Exercise:
From the line with "Does a key overwrite" through the line with "while b is 0.", repeat the entries verbatim, both end lines included, and add nothing.

Material provided:
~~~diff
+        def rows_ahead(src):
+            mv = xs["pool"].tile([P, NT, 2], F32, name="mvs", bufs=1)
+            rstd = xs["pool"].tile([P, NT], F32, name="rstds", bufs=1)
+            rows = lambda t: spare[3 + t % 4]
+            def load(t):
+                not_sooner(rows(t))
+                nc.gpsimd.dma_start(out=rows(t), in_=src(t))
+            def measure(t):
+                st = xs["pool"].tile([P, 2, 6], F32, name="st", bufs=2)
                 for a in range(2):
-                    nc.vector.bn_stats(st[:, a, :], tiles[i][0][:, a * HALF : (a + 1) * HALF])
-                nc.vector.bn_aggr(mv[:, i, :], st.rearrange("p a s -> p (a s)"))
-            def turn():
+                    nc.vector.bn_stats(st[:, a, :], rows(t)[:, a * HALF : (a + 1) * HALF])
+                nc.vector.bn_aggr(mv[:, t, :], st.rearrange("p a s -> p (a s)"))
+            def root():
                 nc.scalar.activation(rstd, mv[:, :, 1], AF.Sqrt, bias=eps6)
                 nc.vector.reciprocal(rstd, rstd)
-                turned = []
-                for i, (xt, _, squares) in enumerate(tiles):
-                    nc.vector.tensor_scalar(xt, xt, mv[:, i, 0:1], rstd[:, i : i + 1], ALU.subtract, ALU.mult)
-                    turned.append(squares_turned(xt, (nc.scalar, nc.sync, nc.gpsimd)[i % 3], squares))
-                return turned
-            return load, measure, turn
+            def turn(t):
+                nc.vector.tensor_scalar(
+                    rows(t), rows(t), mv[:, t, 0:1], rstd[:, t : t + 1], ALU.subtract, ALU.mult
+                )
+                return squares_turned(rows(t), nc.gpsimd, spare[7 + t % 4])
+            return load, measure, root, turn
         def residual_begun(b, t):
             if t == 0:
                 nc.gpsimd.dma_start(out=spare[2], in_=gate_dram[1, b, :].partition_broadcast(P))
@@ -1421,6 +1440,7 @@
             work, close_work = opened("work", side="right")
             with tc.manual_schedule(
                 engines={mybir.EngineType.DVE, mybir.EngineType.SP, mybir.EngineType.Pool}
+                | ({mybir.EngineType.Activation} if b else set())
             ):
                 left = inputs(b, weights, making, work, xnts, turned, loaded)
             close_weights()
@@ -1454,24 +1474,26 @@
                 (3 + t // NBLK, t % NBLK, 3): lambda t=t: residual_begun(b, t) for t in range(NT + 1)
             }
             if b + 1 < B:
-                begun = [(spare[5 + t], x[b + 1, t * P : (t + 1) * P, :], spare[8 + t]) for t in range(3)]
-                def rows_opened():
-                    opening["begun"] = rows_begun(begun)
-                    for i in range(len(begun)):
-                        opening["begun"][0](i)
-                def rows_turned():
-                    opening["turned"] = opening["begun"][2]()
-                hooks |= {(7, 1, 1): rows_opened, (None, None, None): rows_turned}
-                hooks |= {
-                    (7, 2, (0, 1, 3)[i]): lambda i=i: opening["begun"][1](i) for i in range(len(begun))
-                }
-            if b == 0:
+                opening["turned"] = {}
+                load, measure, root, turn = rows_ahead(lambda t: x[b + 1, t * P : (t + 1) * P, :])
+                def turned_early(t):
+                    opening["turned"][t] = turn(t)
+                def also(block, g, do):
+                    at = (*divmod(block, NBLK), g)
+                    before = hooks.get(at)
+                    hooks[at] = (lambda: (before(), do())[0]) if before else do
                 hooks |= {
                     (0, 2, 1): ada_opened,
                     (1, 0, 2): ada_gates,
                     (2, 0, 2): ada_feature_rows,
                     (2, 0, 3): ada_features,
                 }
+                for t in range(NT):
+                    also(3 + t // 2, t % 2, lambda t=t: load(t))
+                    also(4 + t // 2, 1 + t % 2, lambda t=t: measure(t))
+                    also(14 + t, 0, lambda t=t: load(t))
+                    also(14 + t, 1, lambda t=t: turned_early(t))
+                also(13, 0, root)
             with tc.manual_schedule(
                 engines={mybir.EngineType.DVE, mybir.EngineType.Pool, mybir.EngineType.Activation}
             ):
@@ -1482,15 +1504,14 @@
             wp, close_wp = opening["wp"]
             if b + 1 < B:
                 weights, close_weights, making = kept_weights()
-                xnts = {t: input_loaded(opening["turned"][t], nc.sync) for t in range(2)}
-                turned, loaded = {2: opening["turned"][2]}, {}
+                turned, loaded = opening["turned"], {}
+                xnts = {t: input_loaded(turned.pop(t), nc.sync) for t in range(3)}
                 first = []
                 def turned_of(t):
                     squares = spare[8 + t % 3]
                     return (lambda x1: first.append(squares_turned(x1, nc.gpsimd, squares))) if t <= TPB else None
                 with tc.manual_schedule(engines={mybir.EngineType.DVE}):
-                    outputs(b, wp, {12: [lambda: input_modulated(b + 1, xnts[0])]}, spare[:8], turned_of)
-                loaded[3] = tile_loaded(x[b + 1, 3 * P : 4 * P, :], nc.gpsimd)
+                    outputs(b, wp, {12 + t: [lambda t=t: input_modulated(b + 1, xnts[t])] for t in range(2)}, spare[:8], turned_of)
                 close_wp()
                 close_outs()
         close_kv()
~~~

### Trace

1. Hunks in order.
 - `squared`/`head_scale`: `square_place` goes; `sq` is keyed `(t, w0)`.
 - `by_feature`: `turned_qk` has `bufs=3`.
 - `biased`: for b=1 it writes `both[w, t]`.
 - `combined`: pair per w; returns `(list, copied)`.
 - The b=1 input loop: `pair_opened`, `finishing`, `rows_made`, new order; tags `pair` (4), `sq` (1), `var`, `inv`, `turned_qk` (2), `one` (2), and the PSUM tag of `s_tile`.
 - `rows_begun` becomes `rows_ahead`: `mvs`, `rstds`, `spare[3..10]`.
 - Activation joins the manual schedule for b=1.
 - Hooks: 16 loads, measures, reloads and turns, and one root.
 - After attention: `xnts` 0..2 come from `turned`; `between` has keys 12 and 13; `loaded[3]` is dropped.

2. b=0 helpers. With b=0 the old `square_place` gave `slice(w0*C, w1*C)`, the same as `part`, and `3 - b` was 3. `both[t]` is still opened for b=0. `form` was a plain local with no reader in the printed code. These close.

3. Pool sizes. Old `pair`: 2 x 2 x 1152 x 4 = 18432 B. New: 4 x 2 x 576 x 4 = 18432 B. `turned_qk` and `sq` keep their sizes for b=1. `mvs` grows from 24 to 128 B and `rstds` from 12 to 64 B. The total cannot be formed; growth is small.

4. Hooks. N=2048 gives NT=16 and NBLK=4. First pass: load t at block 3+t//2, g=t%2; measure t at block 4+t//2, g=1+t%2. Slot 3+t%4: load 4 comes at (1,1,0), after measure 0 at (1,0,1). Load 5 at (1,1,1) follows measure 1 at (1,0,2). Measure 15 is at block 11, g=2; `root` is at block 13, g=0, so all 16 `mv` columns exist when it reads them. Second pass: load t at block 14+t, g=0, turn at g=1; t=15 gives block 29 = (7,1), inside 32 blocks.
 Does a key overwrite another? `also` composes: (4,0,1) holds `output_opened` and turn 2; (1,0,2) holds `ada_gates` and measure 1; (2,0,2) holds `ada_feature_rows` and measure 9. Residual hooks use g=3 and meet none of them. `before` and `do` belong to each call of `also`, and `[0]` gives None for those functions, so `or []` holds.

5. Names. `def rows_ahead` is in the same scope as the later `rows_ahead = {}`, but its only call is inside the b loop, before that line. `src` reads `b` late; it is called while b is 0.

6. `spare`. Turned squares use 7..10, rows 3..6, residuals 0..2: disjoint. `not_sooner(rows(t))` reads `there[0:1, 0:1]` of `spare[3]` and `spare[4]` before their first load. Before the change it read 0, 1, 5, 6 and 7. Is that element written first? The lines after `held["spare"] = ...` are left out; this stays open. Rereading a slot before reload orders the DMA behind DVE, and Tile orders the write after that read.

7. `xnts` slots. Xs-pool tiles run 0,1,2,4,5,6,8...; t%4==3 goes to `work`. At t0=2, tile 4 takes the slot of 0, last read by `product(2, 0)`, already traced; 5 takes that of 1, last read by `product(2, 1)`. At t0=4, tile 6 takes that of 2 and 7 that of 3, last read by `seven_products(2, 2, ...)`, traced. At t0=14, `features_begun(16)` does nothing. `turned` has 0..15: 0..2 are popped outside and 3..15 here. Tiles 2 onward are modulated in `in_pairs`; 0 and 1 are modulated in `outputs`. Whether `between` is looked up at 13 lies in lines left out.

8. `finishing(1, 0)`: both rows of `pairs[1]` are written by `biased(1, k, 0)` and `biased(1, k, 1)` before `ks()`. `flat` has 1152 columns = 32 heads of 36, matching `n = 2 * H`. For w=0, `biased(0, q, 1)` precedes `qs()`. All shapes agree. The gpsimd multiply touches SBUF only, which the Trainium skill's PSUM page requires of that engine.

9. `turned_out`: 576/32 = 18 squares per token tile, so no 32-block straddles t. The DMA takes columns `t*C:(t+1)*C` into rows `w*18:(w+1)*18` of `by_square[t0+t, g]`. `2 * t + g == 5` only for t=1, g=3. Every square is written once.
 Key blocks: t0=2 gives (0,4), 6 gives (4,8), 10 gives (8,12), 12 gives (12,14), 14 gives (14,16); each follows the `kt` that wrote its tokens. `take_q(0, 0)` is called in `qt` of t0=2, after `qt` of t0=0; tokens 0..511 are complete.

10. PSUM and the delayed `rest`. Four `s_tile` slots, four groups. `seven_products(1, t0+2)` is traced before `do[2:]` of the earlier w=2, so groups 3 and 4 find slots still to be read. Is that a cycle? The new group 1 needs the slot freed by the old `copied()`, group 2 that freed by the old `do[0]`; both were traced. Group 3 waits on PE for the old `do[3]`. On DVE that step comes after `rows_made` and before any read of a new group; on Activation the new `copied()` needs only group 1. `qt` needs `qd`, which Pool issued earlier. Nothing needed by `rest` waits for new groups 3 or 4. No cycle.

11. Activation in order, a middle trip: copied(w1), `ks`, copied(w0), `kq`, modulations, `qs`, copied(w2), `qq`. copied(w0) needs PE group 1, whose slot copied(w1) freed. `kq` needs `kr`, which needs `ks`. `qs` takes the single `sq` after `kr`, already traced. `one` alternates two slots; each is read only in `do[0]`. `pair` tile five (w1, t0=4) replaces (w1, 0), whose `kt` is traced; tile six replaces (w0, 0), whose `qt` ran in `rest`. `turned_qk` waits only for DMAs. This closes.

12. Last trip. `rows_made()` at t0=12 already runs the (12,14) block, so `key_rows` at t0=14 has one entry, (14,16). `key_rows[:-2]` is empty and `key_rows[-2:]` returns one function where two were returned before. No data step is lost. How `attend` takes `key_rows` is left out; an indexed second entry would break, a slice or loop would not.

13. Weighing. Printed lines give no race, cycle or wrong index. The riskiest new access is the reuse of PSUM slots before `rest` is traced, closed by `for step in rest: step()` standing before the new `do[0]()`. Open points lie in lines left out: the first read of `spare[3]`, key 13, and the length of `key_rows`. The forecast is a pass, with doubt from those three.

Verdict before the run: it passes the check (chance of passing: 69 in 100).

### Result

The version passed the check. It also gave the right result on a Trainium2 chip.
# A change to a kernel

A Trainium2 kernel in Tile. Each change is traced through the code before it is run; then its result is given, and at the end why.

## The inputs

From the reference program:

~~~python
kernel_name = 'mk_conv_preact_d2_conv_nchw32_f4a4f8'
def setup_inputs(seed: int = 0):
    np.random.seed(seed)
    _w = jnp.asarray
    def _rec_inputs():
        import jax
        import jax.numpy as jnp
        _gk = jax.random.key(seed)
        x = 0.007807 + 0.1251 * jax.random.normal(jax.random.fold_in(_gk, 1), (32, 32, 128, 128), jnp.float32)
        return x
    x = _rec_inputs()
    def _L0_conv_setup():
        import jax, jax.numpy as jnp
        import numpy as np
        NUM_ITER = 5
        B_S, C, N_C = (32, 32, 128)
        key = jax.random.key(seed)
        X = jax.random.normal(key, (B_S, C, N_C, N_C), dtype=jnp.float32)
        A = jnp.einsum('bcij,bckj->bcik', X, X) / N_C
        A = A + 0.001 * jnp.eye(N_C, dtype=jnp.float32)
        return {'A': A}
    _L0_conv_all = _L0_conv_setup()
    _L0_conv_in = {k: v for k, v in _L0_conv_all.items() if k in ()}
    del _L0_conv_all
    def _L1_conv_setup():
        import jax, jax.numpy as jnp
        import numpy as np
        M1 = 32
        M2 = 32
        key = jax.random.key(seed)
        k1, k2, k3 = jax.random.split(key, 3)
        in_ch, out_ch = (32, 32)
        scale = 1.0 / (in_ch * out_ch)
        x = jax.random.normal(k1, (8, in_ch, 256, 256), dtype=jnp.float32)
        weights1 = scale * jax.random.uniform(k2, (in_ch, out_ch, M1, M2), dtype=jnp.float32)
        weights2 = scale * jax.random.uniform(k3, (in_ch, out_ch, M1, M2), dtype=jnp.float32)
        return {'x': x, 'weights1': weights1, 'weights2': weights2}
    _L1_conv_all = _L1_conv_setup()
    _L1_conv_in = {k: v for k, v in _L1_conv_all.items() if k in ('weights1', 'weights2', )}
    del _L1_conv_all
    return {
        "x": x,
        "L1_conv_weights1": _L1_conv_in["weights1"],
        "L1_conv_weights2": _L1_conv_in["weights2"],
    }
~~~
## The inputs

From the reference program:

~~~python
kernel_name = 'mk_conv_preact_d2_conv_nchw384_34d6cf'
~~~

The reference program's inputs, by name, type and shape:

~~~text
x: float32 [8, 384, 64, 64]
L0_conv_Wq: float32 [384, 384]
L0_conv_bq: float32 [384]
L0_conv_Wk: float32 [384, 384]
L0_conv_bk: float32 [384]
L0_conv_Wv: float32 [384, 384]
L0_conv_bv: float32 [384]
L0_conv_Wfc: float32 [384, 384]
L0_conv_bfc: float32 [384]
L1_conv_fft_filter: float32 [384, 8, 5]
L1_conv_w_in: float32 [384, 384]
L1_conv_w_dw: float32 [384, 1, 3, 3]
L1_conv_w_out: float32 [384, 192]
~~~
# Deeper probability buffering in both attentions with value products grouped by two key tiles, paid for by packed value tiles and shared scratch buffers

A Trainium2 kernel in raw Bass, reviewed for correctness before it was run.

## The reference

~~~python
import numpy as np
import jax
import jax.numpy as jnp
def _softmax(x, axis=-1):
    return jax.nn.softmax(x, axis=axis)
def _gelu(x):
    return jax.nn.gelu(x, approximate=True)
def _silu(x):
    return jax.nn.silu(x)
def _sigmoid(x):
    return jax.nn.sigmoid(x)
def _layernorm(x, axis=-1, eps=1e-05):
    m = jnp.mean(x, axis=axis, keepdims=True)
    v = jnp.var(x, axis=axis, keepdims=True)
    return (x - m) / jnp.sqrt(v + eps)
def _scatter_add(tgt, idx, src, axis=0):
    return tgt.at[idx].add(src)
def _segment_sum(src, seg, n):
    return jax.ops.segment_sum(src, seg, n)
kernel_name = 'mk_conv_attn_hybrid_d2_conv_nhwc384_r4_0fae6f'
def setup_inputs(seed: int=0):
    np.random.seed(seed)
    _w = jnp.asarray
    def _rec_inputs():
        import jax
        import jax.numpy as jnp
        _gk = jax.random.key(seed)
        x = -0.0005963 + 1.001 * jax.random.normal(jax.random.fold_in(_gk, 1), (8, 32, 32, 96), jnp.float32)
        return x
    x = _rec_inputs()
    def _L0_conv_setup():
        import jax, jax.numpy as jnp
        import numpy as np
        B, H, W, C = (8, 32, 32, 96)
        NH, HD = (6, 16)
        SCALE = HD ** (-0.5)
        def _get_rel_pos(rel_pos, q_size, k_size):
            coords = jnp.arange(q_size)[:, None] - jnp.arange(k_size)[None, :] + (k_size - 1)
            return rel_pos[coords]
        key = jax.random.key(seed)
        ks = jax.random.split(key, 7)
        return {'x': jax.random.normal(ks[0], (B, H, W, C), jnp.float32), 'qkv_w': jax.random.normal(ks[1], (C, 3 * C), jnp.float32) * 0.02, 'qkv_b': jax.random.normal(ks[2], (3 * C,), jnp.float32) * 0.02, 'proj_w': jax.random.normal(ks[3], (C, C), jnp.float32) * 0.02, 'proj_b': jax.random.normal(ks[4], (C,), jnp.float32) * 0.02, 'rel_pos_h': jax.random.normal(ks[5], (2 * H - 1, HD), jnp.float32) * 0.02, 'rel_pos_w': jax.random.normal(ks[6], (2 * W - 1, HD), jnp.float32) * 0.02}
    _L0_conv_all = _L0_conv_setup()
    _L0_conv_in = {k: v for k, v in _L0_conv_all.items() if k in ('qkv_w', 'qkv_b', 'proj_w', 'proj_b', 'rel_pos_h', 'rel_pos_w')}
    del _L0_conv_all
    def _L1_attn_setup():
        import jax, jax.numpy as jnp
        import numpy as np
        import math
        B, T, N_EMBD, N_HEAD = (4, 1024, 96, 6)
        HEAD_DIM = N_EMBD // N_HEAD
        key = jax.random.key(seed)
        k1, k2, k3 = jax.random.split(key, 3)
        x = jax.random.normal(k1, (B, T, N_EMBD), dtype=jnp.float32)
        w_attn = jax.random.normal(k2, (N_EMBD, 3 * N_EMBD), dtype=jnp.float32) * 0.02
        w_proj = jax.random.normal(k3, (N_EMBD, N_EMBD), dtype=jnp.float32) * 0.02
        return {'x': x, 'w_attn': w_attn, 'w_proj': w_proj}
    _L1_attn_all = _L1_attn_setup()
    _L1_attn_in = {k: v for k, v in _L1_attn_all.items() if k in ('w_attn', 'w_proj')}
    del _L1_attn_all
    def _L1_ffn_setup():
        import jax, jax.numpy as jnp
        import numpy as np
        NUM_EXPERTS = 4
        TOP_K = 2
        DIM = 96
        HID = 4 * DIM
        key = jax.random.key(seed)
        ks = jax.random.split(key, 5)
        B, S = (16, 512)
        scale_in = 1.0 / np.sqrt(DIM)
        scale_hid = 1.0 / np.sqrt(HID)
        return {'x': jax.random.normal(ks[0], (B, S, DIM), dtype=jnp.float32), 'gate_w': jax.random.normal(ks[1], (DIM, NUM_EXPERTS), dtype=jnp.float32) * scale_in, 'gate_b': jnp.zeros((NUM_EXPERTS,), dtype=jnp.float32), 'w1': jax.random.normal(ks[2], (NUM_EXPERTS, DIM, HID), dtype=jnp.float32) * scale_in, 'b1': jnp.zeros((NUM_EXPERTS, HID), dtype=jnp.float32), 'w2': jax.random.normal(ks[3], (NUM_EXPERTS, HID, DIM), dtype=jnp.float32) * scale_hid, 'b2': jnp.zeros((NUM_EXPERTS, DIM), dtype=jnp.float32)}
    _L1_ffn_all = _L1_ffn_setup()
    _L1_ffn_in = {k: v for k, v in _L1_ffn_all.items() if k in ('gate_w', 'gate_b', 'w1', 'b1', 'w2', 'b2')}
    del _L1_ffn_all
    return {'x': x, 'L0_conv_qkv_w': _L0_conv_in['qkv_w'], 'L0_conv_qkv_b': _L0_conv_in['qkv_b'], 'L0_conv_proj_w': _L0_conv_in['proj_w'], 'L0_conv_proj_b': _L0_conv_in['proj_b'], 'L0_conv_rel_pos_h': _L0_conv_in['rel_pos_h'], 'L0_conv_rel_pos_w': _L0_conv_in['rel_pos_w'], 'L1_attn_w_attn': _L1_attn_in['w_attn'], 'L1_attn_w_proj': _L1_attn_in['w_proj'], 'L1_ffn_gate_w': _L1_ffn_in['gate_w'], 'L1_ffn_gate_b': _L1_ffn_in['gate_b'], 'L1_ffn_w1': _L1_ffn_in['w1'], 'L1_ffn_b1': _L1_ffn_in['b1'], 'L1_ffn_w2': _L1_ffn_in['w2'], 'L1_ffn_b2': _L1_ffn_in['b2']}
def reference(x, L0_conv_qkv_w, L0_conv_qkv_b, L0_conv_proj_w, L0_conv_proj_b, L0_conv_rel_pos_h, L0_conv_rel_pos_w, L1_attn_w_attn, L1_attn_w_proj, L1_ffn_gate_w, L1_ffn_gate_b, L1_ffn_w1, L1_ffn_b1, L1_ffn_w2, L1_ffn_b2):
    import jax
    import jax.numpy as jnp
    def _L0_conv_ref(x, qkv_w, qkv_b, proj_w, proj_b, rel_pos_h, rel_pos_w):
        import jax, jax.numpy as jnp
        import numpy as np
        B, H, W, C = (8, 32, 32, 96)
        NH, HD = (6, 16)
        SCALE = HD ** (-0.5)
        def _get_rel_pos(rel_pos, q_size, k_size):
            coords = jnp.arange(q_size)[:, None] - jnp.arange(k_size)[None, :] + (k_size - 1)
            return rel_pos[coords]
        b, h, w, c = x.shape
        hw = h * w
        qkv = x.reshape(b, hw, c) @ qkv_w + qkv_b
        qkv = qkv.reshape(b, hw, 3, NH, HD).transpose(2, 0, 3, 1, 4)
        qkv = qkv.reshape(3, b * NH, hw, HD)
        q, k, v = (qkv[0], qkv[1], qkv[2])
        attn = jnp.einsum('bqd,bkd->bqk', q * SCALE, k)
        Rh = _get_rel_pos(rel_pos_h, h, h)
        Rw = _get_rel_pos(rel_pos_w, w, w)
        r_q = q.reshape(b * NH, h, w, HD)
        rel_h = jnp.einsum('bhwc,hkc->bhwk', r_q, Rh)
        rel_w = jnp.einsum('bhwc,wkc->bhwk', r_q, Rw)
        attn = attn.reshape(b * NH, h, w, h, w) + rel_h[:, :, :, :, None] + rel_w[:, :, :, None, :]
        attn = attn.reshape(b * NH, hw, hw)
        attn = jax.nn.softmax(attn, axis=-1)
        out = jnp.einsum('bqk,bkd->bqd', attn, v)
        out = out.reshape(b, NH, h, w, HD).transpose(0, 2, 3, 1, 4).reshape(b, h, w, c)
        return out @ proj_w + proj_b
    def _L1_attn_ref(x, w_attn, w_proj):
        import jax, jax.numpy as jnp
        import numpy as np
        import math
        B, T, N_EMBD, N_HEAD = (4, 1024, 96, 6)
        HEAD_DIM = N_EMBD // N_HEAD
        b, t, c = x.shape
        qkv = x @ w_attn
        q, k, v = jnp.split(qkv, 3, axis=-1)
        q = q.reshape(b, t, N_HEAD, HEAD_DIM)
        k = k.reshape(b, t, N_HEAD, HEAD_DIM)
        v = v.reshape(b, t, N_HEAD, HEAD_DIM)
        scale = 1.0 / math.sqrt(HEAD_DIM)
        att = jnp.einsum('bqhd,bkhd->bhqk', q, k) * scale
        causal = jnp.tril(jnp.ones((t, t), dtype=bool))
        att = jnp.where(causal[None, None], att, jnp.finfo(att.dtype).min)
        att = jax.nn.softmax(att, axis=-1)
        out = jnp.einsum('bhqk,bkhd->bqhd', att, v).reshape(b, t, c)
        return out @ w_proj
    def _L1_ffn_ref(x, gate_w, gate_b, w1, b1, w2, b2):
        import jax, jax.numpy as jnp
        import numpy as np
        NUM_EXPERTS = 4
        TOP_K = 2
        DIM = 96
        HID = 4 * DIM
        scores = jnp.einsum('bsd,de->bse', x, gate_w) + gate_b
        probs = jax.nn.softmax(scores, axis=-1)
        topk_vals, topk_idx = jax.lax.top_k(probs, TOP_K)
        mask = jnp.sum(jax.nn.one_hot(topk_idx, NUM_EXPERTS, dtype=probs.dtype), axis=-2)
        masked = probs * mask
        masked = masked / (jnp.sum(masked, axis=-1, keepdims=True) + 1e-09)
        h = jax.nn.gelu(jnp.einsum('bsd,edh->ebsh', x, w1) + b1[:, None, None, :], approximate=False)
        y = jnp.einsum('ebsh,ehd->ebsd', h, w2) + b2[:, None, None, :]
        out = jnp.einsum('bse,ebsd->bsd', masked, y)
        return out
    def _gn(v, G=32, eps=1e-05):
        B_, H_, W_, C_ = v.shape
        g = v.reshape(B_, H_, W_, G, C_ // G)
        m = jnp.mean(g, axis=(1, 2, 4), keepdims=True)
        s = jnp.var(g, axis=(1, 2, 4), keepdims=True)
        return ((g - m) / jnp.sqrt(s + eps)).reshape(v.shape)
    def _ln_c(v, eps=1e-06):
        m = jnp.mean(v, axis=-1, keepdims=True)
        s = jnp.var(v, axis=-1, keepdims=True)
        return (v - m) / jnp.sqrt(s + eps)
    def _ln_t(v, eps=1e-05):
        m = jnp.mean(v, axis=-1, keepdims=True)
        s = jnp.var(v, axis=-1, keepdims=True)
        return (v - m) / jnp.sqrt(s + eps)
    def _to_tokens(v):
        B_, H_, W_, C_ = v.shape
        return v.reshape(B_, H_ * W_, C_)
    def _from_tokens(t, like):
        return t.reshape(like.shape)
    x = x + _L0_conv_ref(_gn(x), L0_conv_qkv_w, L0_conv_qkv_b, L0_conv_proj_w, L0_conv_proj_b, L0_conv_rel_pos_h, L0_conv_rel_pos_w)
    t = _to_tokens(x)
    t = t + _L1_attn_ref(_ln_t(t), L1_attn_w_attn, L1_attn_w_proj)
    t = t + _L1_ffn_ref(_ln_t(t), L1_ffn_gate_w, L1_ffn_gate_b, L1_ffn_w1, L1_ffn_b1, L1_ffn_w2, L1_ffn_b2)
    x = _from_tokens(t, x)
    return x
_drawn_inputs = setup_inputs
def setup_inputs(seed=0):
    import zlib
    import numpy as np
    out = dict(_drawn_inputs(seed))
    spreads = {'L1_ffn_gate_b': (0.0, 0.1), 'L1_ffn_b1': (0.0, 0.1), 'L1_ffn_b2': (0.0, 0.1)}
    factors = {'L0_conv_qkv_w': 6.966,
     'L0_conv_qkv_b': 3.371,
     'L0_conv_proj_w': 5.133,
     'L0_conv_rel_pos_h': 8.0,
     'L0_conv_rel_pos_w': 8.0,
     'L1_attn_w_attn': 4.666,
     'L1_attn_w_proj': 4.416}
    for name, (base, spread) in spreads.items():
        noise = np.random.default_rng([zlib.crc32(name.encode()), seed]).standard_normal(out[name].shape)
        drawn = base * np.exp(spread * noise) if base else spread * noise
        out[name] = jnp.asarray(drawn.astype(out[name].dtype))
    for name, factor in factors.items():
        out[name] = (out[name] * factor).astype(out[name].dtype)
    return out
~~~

Answer to this problem:
 Does a key overwrite another? `also` composes: (4,0,1) holds `output_opened` and turn 2; (1,0,2) holds `ada_gates` and measure 1; (2,0,2) holds `ada_feature_rows` and measure 9. Residual hooks use g=3 and meet none of them. `before` and `do` belong to each call of `also`, and `[0]` gives None for those functions, so `or []` holds.

5. Names. `def rows_ahead` is in the same scope as the later `rows_ahead = {}`, but its only call is inside the b loop, before that line. `src` reads `b` late; it is called while b is 0.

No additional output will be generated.